In absolute terms, no country in the world takes in as many immigrants as the United States. That's a fact to remember when critics in the human-rights community and across Latin America blister our country for its immigration policies.
I may sound like an immigration opponent saying that. But I believe Latin American immigration has richly rewarded the U.S. with great families, people and workers. I want more. Not less.
No opponent of Latin American immigration will say that.
But I also want to see greater understanding for the issues that confront host nations as more and more migrants show up en masse on their borders.
The story of the Central American caravan, its trek north through Mexico and its clash with U.S. law enforcement can help provide context by revealing larger truths about immigration.
Mexico has a big border problem
As caravans move through Mexico, they meet the same kind of resistance and hostility illegal immigrants have faced in the United States. In this country, that’s too casually called racism. In Mexico, it’s harder to argue that.
More likely, both countries are expressing another universal quality of human beings everywhere — fear and suspicion of the outsider.
Mexican protesters in places like Tijuana are carrying placards that read "invasion." They oppose 5,000-plus migrants who have staged near the U.S.-Mexico border to try to get into the United States. They want them out. Deported.
In mid-November, about 300 Mexican protesters in Tijuana converged angrily on a migrant center there, The Wall Street Journal reported. The protesters were carrying Mexican flags and chanting something you could imagine hearing in the United States:
"No more caravans! Our poor come first!"
Mexicans no doubt resent Central Americans who several weeks ago overran their country’s southern border and who, by their sheer numbers, are putting stress on Mexican cities.
Tijuana’s mayor said that the onslaught of people has created a "humanitarian crisis," and that his city's taxpayers will not be footing the bill for all these migrants.
For all its faults, the U.S. still shines
Poor Hondurans who crossed Central America's border with Mexico spoke with their feet. Their dangerous thousand-mile journey vertically through Mexico revealed their longing for the economic and physical security of the United States.
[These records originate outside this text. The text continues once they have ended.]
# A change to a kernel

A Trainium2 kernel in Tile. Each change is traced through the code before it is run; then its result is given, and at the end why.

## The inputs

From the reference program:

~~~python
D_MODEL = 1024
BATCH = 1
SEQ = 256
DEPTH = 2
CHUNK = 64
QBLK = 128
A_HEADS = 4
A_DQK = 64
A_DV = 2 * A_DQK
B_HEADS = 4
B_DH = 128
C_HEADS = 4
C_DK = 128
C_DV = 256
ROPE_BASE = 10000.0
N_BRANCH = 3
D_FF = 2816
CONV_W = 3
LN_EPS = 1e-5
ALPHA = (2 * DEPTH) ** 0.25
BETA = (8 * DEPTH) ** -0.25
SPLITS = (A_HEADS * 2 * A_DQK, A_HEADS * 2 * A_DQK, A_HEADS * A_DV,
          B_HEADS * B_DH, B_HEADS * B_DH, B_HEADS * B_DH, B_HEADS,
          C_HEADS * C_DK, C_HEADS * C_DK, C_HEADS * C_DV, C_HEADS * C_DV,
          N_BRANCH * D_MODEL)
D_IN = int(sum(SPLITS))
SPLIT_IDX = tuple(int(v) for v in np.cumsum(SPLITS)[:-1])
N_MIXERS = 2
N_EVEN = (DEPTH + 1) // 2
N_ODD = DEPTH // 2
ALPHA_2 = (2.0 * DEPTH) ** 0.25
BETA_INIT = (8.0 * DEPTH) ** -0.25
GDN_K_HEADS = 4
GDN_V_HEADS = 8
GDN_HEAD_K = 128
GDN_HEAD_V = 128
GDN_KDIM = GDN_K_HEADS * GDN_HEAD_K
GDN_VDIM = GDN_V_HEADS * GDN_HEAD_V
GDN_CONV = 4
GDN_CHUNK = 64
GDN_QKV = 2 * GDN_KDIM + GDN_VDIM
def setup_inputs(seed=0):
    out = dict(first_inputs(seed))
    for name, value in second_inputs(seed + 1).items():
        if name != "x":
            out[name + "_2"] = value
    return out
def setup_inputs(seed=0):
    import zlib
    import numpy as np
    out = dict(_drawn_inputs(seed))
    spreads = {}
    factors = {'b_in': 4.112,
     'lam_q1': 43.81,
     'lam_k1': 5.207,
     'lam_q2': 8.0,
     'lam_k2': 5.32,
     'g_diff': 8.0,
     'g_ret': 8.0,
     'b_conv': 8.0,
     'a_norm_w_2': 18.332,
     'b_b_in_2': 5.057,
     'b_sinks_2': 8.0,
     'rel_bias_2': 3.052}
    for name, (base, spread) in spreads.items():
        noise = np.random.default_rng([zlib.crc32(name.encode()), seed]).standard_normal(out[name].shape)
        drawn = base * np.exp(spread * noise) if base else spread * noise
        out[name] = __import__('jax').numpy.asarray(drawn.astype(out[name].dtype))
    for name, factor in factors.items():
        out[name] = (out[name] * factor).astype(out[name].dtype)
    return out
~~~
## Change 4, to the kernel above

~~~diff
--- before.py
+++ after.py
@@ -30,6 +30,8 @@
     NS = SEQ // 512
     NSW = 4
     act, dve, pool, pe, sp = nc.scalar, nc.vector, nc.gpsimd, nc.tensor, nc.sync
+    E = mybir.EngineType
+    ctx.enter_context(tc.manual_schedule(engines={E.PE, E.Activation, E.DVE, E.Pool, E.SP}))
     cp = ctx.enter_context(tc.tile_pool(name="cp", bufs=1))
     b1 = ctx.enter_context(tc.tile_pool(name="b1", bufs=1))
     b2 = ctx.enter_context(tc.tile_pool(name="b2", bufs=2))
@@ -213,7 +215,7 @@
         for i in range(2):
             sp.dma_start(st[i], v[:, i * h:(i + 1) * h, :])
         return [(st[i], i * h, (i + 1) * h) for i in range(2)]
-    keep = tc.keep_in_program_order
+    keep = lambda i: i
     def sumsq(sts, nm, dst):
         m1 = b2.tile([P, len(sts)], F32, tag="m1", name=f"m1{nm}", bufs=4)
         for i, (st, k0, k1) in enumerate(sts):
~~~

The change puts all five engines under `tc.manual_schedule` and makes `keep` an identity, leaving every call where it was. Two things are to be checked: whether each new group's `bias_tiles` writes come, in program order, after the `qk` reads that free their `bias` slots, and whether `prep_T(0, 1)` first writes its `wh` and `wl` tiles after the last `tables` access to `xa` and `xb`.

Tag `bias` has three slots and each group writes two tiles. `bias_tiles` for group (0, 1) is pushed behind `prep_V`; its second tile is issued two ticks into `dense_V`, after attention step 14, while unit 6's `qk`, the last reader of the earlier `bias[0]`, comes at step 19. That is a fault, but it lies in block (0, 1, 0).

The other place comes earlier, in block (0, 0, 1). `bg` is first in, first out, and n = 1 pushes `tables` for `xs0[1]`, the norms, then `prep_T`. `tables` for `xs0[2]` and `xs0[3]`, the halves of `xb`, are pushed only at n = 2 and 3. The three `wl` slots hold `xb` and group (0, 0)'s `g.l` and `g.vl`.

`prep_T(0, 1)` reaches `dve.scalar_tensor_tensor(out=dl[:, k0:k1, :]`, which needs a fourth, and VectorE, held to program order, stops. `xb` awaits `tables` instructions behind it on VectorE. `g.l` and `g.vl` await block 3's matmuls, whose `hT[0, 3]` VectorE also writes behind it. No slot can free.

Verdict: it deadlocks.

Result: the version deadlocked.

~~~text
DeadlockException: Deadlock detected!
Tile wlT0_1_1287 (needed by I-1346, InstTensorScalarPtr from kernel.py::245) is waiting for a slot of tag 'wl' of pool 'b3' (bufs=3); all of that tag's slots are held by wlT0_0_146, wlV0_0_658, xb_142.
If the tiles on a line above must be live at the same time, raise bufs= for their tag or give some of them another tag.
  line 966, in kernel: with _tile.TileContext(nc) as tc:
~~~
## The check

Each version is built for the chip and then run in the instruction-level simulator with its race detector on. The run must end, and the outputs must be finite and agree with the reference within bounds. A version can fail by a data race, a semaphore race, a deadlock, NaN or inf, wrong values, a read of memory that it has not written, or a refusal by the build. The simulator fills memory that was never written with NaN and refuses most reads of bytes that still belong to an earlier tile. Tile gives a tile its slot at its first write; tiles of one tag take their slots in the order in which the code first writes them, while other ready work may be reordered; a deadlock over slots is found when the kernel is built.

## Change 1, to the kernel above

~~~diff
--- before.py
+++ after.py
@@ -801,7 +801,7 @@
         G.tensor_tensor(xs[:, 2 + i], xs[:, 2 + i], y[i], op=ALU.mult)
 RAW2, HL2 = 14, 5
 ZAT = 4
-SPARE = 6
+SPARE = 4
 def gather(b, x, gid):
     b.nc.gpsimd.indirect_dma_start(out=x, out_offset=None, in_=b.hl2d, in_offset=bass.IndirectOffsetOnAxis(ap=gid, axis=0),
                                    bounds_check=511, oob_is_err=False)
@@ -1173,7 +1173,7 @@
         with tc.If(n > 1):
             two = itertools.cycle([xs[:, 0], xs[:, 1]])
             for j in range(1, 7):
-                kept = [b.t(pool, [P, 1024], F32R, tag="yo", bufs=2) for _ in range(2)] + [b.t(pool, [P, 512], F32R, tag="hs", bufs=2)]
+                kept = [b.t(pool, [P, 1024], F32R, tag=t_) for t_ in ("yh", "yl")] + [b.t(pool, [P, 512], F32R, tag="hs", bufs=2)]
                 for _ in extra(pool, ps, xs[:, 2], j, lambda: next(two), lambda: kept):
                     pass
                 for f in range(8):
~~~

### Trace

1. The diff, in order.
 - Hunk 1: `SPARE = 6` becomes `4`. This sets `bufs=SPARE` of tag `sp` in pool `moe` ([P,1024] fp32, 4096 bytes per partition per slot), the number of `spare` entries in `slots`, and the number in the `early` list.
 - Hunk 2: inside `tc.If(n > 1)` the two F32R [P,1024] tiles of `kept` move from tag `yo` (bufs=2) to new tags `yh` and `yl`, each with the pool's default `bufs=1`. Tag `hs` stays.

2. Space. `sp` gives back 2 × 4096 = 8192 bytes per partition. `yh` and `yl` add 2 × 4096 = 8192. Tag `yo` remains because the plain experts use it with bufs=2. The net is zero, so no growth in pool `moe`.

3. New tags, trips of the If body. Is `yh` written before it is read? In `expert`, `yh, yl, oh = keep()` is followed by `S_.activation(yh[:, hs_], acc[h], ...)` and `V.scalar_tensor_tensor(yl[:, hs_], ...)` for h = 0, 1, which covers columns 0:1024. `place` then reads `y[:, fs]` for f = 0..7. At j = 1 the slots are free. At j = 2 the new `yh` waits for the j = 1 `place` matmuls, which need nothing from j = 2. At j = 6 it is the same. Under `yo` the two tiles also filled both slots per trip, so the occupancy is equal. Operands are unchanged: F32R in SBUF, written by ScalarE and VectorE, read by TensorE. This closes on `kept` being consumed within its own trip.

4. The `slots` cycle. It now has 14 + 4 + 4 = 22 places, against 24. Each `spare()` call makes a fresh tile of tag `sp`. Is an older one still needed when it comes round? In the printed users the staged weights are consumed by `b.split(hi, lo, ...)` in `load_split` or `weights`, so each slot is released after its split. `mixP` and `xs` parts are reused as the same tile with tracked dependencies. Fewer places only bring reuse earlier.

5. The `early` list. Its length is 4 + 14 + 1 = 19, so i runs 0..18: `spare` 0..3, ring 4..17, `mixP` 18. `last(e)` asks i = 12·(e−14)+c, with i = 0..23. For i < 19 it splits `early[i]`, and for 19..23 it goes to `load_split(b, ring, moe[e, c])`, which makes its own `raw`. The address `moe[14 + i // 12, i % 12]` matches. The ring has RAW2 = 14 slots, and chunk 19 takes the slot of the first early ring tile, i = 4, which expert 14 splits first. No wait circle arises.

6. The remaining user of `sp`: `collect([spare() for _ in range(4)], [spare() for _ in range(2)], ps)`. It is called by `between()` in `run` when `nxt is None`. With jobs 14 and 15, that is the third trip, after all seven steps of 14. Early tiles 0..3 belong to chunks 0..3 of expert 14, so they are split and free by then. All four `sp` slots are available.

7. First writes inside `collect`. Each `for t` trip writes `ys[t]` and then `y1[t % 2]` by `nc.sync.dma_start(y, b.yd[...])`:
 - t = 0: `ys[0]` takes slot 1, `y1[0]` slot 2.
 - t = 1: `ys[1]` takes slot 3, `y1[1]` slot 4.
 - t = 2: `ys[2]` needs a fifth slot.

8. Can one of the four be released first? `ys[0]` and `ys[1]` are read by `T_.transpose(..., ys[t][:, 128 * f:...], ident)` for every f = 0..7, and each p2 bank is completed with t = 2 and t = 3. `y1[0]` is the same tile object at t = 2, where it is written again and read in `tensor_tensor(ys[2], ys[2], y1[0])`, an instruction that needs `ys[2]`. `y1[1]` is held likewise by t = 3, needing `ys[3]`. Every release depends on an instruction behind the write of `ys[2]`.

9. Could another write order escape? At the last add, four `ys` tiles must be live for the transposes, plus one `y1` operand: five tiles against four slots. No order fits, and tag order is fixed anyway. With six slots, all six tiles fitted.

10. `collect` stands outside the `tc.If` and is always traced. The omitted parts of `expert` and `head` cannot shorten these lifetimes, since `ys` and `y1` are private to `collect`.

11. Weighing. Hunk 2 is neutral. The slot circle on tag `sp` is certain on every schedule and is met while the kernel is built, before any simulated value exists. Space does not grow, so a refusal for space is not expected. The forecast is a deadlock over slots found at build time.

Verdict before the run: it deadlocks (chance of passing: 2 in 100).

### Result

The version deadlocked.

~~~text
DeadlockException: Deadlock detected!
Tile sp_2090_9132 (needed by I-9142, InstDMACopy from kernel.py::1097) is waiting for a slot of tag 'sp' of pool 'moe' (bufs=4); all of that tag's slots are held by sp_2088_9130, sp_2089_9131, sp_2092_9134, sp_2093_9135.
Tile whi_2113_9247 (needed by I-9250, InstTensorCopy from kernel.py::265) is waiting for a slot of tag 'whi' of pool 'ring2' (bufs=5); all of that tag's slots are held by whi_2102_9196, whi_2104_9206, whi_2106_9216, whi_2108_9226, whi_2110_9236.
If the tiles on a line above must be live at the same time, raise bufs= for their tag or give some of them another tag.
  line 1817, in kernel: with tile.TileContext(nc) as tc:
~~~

Many of them now are willing to endure the squalid conditions of makeshift shelter in Tijuana, because given the choice of living in another Latin American nation, one that more closely shares their language and culture, they instead choose to live in America.
Think of that.
President Donald Trump's America is the better alternative to Mexico. I point that out only so you'll remember it the next time one of America's critics in this country enumerates our nation’s faults — our "xenophobia," our "implicit bias," our "microaggressions."
Remember that the refugee in Honduras who needs sanctuary now from the gangs and grinding poverty chooses our faraway nation over the many alternatives south of the Rio Grande.
Mexico's threat to caravan migrants
Mexico is not always kind to immigrants. As the latest caravan moved north through the country, even leaders in that country acknowledged that the refugees are not likely safe if they stay for any extended period on the south side of the U.S. border.
Human rights activists told The Washington Post that Mexico's border states, teeming with drug cartels, are too dangerous for migrants in the long term. "Several Mexican officials" told The Post the same thing.
I’m not a critic of Mexico. I love Mexican culture and people. I think Arizona’s shared border with that country is a great asset and a promising source of future prosperity.
I want those Honduran migrants who are truly refugees to gain entry into the United States and to build a life here. But I also want to see the larger immigrant community and its supporters give the United States a little more credit for continuing to be a beacon for people in despair.
Sometimes those folks are so focused on our faults, they never see our virtues.